* **Required action**
Nothing in the records should change; write them all out again.

* **Records from a data source**
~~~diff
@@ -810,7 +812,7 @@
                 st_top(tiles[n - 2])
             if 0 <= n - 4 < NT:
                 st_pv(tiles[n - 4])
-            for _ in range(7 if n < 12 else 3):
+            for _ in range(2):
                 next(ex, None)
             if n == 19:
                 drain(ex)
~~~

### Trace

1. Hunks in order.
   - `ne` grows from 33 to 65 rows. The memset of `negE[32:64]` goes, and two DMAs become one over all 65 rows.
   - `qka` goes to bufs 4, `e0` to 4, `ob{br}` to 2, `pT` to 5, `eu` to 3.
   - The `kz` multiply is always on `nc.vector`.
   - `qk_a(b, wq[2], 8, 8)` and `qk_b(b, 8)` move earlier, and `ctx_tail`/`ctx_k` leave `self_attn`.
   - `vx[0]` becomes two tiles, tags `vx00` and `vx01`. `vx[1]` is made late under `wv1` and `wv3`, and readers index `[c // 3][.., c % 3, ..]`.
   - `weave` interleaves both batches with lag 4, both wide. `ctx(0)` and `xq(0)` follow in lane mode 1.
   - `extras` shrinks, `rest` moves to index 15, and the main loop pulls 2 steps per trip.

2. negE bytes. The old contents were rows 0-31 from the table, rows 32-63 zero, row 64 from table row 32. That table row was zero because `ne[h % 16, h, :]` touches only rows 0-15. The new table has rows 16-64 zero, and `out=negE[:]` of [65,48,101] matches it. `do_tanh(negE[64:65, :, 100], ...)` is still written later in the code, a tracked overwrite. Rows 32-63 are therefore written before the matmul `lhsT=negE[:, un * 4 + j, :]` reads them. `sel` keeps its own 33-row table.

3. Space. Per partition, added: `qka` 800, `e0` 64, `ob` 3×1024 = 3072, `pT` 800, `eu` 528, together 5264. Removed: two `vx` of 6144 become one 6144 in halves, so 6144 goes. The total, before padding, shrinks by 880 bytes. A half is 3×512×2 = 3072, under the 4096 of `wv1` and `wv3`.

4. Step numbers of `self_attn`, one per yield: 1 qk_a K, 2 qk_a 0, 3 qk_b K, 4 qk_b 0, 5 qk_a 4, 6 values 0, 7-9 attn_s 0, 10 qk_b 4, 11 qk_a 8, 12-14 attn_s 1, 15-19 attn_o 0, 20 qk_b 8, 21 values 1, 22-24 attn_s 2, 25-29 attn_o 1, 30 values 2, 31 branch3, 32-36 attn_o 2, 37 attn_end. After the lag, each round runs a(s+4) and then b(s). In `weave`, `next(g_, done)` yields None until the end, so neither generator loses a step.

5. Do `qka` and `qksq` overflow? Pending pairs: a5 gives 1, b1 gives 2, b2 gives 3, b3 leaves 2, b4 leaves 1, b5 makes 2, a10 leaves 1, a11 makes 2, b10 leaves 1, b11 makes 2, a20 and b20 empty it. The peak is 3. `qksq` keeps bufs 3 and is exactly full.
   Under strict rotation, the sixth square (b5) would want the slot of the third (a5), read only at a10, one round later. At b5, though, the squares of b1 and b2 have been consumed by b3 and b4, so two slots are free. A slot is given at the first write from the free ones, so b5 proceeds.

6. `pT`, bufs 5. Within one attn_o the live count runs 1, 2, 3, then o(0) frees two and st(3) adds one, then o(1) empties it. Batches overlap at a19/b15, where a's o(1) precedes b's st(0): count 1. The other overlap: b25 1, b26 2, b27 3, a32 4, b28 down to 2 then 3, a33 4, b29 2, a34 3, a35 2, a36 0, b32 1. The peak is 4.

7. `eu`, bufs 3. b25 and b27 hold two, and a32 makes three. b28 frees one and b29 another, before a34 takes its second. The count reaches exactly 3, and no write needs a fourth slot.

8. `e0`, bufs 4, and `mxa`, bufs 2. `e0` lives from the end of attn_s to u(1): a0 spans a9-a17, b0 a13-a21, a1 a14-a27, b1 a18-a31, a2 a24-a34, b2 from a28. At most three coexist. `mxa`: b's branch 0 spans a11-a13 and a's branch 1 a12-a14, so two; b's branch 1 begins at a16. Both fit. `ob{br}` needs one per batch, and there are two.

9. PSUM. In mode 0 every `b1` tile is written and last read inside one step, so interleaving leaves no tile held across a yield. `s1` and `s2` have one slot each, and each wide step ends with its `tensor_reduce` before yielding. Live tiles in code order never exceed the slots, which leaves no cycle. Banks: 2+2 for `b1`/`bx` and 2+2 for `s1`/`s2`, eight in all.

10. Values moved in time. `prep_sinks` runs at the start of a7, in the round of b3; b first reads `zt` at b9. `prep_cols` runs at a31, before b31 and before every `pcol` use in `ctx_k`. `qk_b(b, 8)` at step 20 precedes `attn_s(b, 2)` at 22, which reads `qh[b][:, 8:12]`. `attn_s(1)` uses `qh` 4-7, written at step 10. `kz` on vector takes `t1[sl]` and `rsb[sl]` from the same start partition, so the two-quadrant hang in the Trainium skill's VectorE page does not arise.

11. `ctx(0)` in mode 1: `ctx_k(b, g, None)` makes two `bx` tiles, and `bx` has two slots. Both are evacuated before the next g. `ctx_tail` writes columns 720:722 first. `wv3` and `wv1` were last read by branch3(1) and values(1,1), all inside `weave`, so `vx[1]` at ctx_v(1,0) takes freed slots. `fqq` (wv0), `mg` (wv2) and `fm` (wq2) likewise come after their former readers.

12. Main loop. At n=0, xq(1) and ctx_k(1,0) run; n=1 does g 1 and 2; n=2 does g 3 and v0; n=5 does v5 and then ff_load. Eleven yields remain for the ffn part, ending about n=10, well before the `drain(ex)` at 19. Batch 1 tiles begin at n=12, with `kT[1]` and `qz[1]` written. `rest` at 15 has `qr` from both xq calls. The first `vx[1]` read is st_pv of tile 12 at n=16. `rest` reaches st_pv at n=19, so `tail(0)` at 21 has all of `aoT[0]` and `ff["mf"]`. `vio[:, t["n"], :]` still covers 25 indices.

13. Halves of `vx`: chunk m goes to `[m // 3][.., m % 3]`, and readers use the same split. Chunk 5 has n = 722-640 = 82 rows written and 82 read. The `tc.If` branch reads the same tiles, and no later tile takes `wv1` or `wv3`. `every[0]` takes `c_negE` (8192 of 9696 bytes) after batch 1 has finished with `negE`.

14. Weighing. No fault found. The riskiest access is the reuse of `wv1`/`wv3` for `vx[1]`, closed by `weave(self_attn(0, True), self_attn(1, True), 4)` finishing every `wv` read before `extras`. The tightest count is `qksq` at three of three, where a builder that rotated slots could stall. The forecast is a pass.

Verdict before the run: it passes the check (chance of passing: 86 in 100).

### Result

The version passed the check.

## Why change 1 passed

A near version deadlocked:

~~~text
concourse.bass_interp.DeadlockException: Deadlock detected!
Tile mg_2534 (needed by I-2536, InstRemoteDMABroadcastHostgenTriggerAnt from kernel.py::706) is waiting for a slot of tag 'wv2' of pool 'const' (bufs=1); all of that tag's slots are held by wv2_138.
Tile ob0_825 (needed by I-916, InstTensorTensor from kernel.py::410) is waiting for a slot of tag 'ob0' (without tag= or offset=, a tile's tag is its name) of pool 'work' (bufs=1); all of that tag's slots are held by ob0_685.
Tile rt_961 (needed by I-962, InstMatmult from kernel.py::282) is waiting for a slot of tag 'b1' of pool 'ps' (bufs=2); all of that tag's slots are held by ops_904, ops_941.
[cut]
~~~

* **Result of this task**
~~~diff
@@ -810,7 +812,7 @@
                 st_top(tiles[n - 2])
             if 0 <= n - 4 < NT:
                 st_pv(tiles[n - 4])
-            for _ in range(7 if n < 12 else 3):
+            for _ in range(2):
                 next(ex, None)
             if n == 19:
                 drain(ex)
~~~

### Trace

1. Hunks in order.
   - `ne` grows from 33 to 65 rows. The memset of `negE[32:64]` goes, and two DMAs become one over all 65 rows.
   - `qka` goes to bufs 4, `e0` to 4, `ob{br}` to 2, `pT` to 5, `eu` to 3.
   - The `kz` multiply is always on `nc.vector`.
   - `qk_a(b, wq[2], 8, 8)` and `qk_b(b, 8)` move earlier, and `ctx_tail`/`ctx_k` leave `self_attn`.
   - `vx[0]` becomes two tiles, tags `vx00` and `vx01`. `vx[1]` is made late under `wv1` and `wv3`, and readers index `[c // 3][.., c % 3, ..]`.
   - `weave` interleaves both batches with lag 4, both wide. `ctx(0)` and `xq(0)` follow in lane mode 1.
   - `extras` shrinks, `rest` moves to index 15, and the main loop pulls 2 steps per trip.

2. negE bytes. The old contents were rows 0-31 from the table, rows 32-63 zero, row 64 from table row 32. That table row was zero because `ne[h % 16, h, :]` touches only rows 0-15. The new table has rows 16-64 zero, and `out=negE[:]` of [65,48,101] matches it. `do_tanh(negE[64:65, :, 100], ...)` is still written later in the code, a tracked overwrite. Rows 32-63 are therefore written before the matmul `lhsT=negE[:, un * 4 + j, :]` reads them. `sel` keeps its own 33-row table.

3. Space. Per partition, added: `qka` 800, `e0` 64, `ob` 3×1024 = 3072, `pT` 800, `eu` 528, together 5264. Removed: two `vx` of 6144 become one 6144 in halves, so 6144 goes. The total, before padding, shrinks by 880 bytes. A half is 3×512×2 = 3072, under the 4096 of `wv1` and `wv3`.

4. Step numbers of `self_attn`, one per yield: 1 qk_a K, 2 qk_a 0, 3 qk_b K, 4 qk_b 0, 5 qk_a 4, 6 values 0, 7-9 attn_s 0, 10 qk_b 4, 11 qk_a 8, 12-14 attn_s 1, 15-19 attn_o 0, 20 qk_b 8, 21 values 1, 22-24 attn_s 2, 25-29 attn_o 1, 30 values 2, 31 branch3, 32-36 attn_o 2, 37 attn_end. After the lag, each round runs a(s+4) and then b(s). In `weave`, `next(g_, done)` yields None until the end, so neither generator loses a step.

5. Do `qka` and `qksq` overflow? Pending pairs: a5 gives 1, b1 gives 2, b2 gives 3, b3 leaves 2, b4 leaves 1, b5 makes 2, a10 leaves 1, a11 makes 2, b10 leaves 1, b11 makes 2, a20 and b20 empty it. The peak is 3. `qksq` keeps bufs 3 and is exactly full.
   Under strict rotation, the sixth square (b5) would want the slot of the third (a5), read only at a10, one round later. At b5, though, the squares of b1 and b2 have been consumed by b3 and b4, so two slots are free. A slot is given at the first write from the free ones, so b5 proceeds.

6. `pT`, bufs 5. Within one attn_o the live count runs 1, 2, 3, then o(0) frees two and st(3) adds one, then o(1) empties it. Batches overlap at a19/b15, where a's o(1) precedes b's st(0): count 1. The other overlap: b25 1, b26 2, b27 3, a32 4, b28 down to 2 then 3, a33 4, b29 2, a34 3, a35 2, a36 0, b32 1. The peak is 4.

7. `eu`, bufs 3. b25 and b27 hold two, and a32 makes three. b28 frees one and b29 another, before a34 takes its second. The count reaches exactly 3, and no write needs a fourth slot.

8. `e0`, bufs 4, and `mxa`, bufs 2. `e0` lives from the end of attn_s to u(1): a0 spans a9-a17, b0 a13-a21, a1 a14-a27, b1 a18-a31, a2 a24-a34, b2 from a28. At most three coexist. `mxa`: b's branch 0 spans a11-a13 and a's branch 1 a12-a14, so two; b's branch 1 begins at a16. Both fit. `ob{br}` needs one per batch, and there are two.

9. PSUM. In mode 0 every `b1` tile is written and last read inside one step, so interleaving leaves no tile held across a yield. `s1` and `s2` have one slot each, and each wide step ends with its `tensor_reduce` before yielding. Live tiles in code order never exceed the slots, which leaves no cycle. Banks: 2+2 for `b1`/`bx` and 2+2 for `s1`/`s2`, eight in all.

10. Values moved in time. `prep_sinks` runs at the start of a7, in the round of b3; b first reads `zt` at b9. `prep_cols` runs at a31, before b31 and before every `pcol` use in `ctx_k`. `qk_b(b, 8)` at step 20 precedes `attn_s(b, 2)` at 22, which reads `qh[b][:, 8:12]`. `attn_s(1)` uses `qh` 4-7, written at step 10. `kz` on vector takes `t1[sl]` and `rsb[sl]` from the same start partition, so the two-quadrant hang in the Trainium skill's VectorE page does not arise.

11. `ctx(0)` in mode 1: `ctx_k(b, g, None)` makes two `bx` tiles, and `bx` has two slots. Both are evacuated before the next g. `ctx_tail` writes columns 720:722 first. `wv3` and `wv1` were last read by branch3(1) and values(1,1), all inside `weave`, so `vx[1]` at ctx_v(1,0) takes freed slots. `fqq` (wv0), `mg` (wv2) and `fm` (wq2) likewise come after their former readers.

12. Main loop. At n=0, xq(1) and ctx_k(1,0) run; n=1 does g 1 and 2; n=2 does g 3 and v0; n=5 does v5 and then ff_load. Eleven yields remain for the ffn part, ending about n=10, well before the `drain(ex)` at 19. Batch 1 tiles begin at n=12, with `kT[1]` and `qz[1]` written. `rest` at 15 has `qr` from both xq calls. The first `vx[1]` read is st_pv of tile 12 at n=16. `rest` reaches st_pv at n=19, so `tail(0)` at 21 has all of `aoT[0]` and `ff["mf"]`. `vio[:, t["n"], :]` still covers 25 indices.

13. Halves of `vx`: chunk m goes to `[m // 3][.., m % 3]`, and readers use the same split. Chunk 5 has n = 722-640 = 82 rows written and 82 read. The `tc.If` branch reads the same tiles, and no later tile takes `wv1` or `wv3`. `every[0]` takes `c_negE` (8192 of 9696 bytes) after batch 1 has finished with `negE`.

14. Weighing. No fault found. The riskiest access is the reuse of `wv1`/`wv3` for `vx[1]`, closed by `weave(self_attn(0, True), self_attn(1, True), 4)` finishing every `wv` read before `extras`. The tightest count is `qksq` at three of three, where a builder that rotated slots could stall. The forecast is a pass.

Verdict before the run: it passes the check (chance of passing: 86 in 100).

### Result

The version passed the check.

## Why change 1 passed

A near version deadlocked:

~~~text
concourse.bass_interp.DeadlockException: Deadlock detected!
Tile mg_2534 (needed by I-2536, InstRemoteDMABroadcastHostgenTriggerAnt from kernel.py::706) is waiting for a slot of tag 'wv2' of pool 'const' (bufs=1); all of that tag's slots are held by wv2_138.
Tile ob0_825 (needed by I-916, InstTensorTensor from kernel.py::410) is waiting for a slot of tag 'ob0' (without tag= or offset=, a tile's tag is its name) of pool 'work' (bufs=1); all of that tag's slots are held by ob0_685.
Tile rt_961 (needed by I-962, InstMatmult from kernel.py::282) is waiting for a slot of tag 'b1' of pool 'ps' (bufs=2); all of that tag's slots are held by ops_904, ops_941.
[cut]
~~~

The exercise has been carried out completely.